Holly waved his words away. ‘Your ego booked a plane. And frankly the pilot should have known better, but this isn’t a day in court.’

‘It didn’t even cross my mind,’ he said despondently. ‘I mean, the RAF chaps send their helicopters over all the time to dry out the cricket pitches—’

‘Major, for now, let’s just focus on the fact that you never intended to hurt anyone and that accidents do happen.’

‘Hmm,’ muttered the Major, not easily swayed from his stance that he was the living breathing catalyst for all of Jessica Hearst’s current misery.

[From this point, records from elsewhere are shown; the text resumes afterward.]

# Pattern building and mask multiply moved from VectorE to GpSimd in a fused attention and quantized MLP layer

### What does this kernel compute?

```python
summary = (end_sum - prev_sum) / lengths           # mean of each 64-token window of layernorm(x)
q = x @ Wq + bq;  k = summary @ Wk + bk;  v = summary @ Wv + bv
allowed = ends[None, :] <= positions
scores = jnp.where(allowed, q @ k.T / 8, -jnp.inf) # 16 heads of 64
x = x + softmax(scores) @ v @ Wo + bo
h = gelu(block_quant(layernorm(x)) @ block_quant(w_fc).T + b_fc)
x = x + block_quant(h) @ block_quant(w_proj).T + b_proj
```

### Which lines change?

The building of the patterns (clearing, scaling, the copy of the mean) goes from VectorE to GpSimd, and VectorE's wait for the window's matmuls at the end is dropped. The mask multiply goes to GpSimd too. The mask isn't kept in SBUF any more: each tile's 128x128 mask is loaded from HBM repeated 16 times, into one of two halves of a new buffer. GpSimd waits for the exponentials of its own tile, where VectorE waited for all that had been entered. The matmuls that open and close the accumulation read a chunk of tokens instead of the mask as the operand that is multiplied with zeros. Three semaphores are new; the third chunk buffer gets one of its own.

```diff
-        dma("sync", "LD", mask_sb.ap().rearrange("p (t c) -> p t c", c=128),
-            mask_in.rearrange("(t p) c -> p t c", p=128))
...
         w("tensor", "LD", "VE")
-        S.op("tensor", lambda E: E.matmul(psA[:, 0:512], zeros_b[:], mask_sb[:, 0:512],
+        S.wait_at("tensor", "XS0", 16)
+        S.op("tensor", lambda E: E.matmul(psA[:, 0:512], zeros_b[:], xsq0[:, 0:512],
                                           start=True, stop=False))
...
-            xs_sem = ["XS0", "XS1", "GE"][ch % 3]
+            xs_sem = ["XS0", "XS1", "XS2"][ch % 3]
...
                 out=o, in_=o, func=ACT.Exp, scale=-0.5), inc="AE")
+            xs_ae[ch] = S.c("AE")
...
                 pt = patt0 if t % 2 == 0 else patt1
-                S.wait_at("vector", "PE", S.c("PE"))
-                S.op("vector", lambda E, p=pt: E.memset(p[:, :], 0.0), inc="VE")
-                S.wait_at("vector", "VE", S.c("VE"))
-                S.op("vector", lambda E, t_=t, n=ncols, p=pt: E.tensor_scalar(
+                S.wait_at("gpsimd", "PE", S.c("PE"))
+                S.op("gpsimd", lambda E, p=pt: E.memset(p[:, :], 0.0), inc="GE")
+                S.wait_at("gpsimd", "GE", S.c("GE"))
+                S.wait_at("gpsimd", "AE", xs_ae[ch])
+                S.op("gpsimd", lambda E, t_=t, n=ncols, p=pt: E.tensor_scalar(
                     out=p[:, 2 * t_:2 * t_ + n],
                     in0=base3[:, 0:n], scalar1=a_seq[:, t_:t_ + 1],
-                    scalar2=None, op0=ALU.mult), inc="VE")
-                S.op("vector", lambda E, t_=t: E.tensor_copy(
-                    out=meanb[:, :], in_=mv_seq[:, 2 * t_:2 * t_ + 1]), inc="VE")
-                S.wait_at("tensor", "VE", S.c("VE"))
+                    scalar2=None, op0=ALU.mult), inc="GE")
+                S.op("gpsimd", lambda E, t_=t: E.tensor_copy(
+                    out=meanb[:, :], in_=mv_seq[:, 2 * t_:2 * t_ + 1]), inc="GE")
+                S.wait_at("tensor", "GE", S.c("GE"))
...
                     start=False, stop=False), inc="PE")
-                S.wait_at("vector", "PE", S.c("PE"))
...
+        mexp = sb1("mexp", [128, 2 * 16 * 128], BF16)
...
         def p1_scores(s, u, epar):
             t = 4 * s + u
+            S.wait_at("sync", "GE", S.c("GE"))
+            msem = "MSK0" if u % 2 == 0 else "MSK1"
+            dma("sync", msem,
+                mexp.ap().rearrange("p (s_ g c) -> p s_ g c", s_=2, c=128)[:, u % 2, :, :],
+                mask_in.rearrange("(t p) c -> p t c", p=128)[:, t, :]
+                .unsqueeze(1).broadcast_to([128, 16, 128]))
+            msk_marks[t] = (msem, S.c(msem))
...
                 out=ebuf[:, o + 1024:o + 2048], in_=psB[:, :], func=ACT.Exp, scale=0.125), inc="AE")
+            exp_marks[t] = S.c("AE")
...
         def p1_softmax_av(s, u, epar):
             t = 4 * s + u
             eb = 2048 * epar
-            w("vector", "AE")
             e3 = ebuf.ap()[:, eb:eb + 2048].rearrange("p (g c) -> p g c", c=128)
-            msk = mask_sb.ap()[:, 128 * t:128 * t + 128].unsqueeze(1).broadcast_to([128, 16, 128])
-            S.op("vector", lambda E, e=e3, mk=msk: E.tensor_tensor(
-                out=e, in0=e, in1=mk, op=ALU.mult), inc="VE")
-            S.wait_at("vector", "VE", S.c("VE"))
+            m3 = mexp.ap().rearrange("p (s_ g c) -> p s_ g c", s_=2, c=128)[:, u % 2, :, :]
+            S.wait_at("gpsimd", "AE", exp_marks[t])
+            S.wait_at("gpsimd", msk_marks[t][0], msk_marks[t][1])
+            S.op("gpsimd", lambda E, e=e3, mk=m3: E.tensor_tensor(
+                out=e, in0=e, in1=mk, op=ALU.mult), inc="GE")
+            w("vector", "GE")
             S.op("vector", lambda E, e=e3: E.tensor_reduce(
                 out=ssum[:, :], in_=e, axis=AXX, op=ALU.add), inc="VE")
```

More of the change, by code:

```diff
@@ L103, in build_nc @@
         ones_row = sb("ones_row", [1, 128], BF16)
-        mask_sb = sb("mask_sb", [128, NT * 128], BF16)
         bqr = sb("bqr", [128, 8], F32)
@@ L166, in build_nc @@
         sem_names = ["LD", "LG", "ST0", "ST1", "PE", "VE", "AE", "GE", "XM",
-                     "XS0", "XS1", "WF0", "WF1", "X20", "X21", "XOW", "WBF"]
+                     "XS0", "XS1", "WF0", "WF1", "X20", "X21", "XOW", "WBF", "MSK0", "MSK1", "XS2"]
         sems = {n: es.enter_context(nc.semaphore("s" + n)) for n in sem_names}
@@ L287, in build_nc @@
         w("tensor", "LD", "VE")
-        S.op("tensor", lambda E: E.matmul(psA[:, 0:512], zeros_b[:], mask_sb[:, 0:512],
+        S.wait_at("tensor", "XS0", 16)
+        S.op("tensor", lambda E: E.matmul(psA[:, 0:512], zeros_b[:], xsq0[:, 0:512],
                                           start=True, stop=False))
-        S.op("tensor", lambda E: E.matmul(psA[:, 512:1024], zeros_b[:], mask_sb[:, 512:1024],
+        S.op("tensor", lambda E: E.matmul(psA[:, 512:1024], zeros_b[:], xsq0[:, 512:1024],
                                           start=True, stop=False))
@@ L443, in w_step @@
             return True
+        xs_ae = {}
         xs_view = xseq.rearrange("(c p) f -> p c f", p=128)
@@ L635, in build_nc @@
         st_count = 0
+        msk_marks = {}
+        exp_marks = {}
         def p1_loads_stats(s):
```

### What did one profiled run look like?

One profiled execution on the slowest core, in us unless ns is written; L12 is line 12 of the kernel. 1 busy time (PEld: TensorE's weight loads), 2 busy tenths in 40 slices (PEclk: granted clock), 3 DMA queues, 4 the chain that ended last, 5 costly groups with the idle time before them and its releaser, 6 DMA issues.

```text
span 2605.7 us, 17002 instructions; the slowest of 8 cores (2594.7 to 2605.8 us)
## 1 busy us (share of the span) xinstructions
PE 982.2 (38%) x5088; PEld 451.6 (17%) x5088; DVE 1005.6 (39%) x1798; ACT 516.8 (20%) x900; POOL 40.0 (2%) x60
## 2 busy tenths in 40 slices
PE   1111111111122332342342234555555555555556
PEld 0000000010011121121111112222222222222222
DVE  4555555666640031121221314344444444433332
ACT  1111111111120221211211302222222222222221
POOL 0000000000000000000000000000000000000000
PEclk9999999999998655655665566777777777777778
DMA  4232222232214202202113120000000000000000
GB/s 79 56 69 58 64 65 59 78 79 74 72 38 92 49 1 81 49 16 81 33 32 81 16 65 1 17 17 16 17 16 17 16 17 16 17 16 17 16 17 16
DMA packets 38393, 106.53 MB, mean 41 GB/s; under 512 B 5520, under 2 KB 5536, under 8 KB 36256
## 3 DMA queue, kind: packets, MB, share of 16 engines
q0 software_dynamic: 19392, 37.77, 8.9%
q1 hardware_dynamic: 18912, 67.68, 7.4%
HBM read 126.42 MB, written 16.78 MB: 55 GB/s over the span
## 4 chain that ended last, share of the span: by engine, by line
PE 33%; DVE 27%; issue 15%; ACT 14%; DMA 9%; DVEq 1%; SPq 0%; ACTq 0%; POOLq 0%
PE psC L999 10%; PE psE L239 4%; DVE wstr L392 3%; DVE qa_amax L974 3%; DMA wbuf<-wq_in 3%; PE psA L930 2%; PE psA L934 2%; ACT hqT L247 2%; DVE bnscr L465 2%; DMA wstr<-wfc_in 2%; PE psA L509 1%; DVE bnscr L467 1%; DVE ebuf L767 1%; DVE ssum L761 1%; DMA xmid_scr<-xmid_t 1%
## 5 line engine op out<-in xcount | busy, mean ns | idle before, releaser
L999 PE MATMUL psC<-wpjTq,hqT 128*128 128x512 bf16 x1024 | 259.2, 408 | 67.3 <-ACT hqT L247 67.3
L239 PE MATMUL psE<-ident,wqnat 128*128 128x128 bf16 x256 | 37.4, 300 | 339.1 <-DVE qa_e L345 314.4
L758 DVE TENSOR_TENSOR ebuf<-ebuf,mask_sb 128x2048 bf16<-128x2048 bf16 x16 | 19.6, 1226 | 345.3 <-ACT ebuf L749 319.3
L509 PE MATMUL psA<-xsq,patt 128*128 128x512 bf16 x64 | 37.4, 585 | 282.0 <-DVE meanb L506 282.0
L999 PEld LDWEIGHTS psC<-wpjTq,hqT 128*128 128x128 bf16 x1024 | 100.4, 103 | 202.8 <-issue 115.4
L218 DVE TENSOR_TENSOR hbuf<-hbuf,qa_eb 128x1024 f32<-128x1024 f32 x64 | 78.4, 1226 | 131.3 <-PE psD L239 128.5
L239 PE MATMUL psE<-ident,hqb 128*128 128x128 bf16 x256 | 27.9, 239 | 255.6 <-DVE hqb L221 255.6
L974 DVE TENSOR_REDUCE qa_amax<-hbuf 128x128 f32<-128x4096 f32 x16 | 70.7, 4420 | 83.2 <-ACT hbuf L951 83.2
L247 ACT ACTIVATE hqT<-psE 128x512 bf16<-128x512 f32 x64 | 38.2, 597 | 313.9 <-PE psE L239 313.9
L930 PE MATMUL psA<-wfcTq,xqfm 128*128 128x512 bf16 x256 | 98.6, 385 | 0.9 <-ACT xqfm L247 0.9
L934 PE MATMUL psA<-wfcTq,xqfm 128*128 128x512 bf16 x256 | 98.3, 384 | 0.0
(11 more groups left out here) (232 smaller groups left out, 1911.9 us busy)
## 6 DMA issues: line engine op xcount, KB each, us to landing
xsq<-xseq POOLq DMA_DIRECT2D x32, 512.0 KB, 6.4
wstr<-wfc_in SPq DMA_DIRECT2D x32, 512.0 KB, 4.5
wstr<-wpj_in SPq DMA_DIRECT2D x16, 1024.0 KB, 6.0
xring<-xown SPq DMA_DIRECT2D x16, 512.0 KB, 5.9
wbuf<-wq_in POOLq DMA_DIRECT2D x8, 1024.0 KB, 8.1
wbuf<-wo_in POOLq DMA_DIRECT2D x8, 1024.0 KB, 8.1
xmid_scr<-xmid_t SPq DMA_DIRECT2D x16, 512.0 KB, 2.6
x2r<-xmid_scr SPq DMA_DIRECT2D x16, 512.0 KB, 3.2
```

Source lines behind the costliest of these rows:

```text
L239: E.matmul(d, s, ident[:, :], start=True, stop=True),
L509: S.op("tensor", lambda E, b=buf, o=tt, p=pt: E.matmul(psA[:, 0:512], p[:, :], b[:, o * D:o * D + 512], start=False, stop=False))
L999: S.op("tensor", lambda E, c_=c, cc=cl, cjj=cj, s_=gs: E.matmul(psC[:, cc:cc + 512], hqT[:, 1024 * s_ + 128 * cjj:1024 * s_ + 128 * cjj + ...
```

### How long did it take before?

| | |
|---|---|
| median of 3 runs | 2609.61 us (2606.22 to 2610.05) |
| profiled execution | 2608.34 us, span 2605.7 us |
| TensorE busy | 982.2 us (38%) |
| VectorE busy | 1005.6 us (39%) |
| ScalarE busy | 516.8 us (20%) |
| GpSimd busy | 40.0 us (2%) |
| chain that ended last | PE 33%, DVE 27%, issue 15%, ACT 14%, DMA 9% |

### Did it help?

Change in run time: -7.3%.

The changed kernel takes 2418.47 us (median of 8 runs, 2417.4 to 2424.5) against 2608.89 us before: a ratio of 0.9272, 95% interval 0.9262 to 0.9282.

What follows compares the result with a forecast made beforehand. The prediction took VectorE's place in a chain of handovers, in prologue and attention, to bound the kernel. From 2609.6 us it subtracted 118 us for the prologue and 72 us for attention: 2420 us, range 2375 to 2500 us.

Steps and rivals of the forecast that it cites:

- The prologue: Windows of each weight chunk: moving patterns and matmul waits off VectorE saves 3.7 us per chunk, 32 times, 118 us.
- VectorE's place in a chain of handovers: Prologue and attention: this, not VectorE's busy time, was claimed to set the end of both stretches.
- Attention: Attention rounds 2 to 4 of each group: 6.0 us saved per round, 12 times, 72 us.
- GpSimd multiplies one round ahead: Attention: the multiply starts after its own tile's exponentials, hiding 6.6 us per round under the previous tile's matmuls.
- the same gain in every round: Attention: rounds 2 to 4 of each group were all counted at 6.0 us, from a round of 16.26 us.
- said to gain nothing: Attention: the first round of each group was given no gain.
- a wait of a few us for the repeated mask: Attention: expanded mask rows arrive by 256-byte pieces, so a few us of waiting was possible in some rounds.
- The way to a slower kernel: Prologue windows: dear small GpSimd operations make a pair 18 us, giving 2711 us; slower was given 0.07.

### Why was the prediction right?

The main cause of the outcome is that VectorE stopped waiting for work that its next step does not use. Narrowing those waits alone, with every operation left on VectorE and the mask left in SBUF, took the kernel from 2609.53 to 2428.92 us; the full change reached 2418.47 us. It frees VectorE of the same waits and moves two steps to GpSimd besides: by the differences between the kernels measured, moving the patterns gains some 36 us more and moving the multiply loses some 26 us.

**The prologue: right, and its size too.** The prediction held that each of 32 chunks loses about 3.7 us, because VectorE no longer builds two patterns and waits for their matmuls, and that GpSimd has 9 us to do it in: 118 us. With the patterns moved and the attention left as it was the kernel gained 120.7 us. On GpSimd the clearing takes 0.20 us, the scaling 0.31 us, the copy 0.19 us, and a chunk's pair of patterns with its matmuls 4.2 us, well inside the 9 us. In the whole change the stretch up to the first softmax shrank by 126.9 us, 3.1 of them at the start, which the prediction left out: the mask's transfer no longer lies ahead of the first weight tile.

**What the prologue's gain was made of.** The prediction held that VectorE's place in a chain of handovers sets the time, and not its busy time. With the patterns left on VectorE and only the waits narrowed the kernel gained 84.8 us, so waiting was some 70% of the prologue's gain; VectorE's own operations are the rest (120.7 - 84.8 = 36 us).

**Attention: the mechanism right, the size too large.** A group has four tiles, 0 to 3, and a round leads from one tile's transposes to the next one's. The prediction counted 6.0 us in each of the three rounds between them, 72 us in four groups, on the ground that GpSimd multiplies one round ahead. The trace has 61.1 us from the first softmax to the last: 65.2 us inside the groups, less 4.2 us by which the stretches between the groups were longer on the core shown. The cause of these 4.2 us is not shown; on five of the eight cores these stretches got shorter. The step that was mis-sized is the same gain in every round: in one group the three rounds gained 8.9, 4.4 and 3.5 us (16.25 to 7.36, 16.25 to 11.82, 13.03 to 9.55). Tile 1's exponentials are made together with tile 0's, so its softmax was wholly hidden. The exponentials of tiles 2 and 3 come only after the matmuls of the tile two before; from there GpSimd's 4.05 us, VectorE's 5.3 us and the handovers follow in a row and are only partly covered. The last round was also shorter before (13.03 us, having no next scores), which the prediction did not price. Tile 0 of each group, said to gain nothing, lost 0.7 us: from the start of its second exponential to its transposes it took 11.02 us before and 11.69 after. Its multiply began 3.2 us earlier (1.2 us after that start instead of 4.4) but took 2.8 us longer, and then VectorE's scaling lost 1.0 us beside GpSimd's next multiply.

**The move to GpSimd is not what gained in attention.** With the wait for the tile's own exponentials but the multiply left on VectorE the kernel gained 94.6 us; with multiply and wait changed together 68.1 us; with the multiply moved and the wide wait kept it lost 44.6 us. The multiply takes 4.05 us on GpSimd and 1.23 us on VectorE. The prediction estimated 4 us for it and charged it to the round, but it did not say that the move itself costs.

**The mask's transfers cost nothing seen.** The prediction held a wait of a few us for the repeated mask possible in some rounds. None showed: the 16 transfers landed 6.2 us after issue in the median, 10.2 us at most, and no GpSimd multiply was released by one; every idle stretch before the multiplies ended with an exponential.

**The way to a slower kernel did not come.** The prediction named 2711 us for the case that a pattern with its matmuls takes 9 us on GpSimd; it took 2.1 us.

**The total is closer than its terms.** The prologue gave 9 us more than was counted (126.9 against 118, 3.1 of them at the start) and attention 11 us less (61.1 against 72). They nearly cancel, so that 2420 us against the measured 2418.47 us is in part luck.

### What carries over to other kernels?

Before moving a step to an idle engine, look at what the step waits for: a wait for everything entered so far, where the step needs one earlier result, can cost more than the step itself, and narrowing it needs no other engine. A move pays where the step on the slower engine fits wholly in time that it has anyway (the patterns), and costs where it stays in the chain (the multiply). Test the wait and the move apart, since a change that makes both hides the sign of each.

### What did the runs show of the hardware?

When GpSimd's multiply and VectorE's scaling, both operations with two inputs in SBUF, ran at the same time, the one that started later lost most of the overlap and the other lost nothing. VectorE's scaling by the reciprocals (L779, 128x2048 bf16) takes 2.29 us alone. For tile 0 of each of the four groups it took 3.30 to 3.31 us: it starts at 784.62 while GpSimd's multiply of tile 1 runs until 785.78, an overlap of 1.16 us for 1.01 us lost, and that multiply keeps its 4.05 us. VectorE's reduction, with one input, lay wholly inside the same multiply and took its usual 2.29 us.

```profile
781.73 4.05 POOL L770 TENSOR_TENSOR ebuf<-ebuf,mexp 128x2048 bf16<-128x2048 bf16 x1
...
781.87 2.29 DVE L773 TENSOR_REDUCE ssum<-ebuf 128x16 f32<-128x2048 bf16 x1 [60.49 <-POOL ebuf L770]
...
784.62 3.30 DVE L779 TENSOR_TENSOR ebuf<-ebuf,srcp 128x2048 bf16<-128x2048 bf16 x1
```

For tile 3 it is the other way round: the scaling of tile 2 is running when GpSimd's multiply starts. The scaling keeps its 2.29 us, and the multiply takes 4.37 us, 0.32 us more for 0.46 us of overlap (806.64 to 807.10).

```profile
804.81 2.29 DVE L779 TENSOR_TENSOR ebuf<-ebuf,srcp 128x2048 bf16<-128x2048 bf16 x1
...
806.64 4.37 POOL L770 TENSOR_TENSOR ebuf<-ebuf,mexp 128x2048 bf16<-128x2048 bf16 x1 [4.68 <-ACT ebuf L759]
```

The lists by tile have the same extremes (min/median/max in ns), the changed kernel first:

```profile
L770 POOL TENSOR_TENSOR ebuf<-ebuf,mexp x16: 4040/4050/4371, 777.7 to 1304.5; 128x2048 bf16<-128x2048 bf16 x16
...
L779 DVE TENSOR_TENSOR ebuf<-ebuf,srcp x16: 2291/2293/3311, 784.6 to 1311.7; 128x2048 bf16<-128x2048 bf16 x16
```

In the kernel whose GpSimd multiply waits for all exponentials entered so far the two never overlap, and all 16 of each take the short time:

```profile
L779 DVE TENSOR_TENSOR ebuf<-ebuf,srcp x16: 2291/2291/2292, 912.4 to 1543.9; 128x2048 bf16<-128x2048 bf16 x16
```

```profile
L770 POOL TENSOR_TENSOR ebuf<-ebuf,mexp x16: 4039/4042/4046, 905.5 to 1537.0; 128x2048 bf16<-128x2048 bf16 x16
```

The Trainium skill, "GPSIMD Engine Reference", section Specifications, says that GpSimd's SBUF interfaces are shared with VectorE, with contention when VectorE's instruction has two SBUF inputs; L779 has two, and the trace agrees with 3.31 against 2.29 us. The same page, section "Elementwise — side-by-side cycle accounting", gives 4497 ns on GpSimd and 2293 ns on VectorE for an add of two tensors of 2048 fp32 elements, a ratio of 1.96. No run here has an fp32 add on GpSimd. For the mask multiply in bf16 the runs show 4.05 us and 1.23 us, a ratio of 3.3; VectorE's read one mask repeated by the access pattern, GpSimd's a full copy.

But she was alive and recovering, Holly reminded herself when a flicker of doubt appeared in her own mind. And whilst the Major’s biplane had been sheer folly on his part, it had certainly not been malicious. His culpability was tenuous at best. In her experience, he would end up punishing himself for this far longer than any legal system ever could. In fact, if Lavinia Hearst wasn’t quite so litigious and vindictive, then a visit to Jessica might be just the ticket, but there was no way Holly was suggesting that right now, with the Major so obviously broken and fragile in front of her.

‘Can you maybe talk to Marion tonight, stop sleeping in the study? Tell her what you’ve told me and actually get some sleep?’

The Major harrumphed. ‘With Marion sleepwalking all over the bloody house, I’m hardly going to get any shut-eye with her wandering around.’ He paused and a tiny twinkle of his familiar humour flickered in his eyes. ‘But I will say this for her, she’s getting ever so fit with all her nocturnal strolling.’

He yawned and leaned forward, the first time Holly could remember having any physical contact with him beyond a firm handshake or a pat on the back. He folded into her arms, rested his head against her shoulder, and allowed himself to breathe deeply for the first time in what must have felt like for ever.

‘Thank you, Holly. For coming over, for thinking of me,’ he murmured.

Grover leapt up onto her lap and licked her face; it was almost as though the little dog was thanking her too. Holly breathed out slowly, kicking herself for not realising sooner that there was a problem, but mainly with sheer relief that she’d come on a whim today. This was one part of her job that no amount of cutbacks could take away; the part where they knew and valued their patients – foibles and all – as cherished members of their community.